- **ACTIVITY**
Restate word for word the lines of the material below, from the line with "9. The waits" to the line with "10. Could something", both lines included, and no others.

- **RECORDS PROVIDED**

[Start of section]

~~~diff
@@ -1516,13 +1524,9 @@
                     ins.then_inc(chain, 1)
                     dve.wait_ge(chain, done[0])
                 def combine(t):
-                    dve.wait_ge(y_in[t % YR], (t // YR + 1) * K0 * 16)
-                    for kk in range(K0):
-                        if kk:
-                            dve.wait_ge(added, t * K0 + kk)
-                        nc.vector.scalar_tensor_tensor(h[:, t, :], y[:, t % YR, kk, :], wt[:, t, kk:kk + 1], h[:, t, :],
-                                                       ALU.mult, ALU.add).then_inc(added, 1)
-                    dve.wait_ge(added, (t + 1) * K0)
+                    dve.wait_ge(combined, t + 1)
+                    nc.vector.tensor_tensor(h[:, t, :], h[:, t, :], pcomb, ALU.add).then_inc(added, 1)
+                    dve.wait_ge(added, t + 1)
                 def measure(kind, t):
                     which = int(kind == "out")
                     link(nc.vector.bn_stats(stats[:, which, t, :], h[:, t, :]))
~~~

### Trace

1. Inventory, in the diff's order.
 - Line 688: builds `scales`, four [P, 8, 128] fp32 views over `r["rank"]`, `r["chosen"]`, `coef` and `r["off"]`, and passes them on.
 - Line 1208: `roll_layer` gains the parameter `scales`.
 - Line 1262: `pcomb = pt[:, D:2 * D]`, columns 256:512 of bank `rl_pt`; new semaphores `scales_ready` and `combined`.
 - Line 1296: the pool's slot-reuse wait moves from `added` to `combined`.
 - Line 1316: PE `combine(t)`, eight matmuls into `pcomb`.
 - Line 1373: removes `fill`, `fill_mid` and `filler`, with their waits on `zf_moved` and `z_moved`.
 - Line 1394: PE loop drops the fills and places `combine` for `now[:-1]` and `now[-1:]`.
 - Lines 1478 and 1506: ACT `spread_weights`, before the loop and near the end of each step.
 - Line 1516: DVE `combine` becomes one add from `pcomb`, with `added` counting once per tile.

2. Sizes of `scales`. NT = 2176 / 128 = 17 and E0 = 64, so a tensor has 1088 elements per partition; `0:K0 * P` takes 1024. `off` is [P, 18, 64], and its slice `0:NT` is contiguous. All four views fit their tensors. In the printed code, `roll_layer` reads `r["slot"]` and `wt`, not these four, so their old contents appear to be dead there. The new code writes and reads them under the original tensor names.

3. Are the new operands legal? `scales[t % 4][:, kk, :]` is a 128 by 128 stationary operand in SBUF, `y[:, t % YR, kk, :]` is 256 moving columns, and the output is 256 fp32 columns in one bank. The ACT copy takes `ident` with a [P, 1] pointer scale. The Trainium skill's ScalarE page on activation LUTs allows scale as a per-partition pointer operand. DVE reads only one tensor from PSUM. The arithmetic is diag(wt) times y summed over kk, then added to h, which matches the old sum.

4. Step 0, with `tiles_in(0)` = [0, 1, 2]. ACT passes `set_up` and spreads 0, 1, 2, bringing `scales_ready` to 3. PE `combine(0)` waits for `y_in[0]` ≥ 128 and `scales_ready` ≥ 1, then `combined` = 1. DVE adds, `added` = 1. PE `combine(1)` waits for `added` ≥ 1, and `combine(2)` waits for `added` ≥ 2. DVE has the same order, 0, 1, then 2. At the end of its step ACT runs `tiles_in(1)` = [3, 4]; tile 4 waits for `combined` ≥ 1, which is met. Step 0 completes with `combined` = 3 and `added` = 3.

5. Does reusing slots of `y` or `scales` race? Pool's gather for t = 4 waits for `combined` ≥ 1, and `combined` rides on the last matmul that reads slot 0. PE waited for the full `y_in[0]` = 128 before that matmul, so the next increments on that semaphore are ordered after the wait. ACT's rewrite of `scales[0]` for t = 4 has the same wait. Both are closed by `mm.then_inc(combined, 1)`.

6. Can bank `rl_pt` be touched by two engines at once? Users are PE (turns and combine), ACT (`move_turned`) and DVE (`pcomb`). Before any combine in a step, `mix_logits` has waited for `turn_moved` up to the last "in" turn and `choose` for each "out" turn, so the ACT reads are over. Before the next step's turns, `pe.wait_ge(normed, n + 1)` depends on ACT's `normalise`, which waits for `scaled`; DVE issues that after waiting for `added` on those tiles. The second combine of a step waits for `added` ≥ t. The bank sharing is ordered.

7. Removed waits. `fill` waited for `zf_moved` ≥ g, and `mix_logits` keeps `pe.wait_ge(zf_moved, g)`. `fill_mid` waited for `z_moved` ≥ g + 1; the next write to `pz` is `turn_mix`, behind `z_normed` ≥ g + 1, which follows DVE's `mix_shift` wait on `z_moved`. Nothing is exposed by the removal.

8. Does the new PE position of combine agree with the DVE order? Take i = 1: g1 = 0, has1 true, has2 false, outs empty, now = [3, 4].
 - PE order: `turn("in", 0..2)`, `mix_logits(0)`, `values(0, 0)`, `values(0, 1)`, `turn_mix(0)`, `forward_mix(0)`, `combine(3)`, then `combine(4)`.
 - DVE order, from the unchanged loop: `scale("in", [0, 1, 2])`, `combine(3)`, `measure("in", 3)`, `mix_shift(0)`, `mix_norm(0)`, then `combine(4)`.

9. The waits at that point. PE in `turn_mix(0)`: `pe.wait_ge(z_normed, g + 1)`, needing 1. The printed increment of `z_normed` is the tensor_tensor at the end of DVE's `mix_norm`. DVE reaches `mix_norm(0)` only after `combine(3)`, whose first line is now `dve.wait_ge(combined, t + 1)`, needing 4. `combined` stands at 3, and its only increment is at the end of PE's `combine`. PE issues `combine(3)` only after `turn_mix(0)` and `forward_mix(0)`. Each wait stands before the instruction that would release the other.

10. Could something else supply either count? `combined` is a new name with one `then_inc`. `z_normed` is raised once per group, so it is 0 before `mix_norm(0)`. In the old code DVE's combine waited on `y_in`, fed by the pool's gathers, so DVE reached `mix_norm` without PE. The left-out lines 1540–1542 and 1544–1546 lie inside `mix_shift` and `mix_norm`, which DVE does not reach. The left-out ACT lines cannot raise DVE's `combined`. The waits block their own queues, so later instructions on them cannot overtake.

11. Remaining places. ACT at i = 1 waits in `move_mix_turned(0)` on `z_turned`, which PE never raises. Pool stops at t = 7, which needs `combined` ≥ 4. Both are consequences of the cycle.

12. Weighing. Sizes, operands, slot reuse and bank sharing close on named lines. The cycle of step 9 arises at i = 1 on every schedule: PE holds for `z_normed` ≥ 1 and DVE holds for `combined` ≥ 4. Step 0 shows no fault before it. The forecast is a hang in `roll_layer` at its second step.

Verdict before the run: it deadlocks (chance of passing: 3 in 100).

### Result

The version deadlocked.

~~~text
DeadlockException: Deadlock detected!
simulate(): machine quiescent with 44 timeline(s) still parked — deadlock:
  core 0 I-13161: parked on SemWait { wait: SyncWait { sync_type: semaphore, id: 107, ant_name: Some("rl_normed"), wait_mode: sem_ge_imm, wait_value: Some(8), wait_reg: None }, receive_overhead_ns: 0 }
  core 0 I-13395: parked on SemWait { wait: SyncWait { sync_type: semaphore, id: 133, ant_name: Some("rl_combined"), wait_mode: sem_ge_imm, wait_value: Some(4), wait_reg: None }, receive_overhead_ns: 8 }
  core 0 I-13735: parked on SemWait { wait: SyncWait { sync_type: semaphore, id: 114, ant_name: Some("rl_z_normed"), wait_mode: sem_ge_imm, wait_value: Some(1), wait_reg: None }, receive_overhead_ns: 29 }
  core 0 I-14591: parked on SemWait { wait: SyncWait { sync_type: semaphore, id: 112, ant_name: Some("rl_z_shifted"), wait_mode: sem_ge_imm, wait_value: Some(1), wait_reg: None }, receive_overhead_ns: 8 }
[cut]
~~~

[End of section]

- **RESULT OF THIS TASK**
9. The waits at that point. PE in `turn_mix(0)`: `pe.wait_ge(z_normed, g + 1)`, needing 1. The printed increment of `z_normed` is the tensor_tensor at the end of DVE's `mix_norm`. DVE reaches `mix_norm(0)` only after `combine(3)`, whose first line is now `dve.wait_ge(combined, t + 1)`, needing 4. `combined` stands at 3, and its only increment is at the end of PE's `combine`. PE issues `combine(3)` only after `turn_mix(0)` and `forward_mix(0)`. Each wait stands before the instruction that would release the other.

10. Could something else supply either count? `combined` is a new name with one `then_inc`. `z_normed` is raised once per group, so it is 0 before `mix_norm(0)`. In the old code DVE's combine waited on `y_in`, fed by the pool's gathers, so DVE reached `mix_norm` without PE. The left-out lines 1540–1542 and 1544–1546 lie inside `mix_shift` and `mix_norm`, which DVE does not reach. The left-out ACT lines cannot raise DVE's `combined`. The waits block their own queues, so later instructions on them cannot overtake.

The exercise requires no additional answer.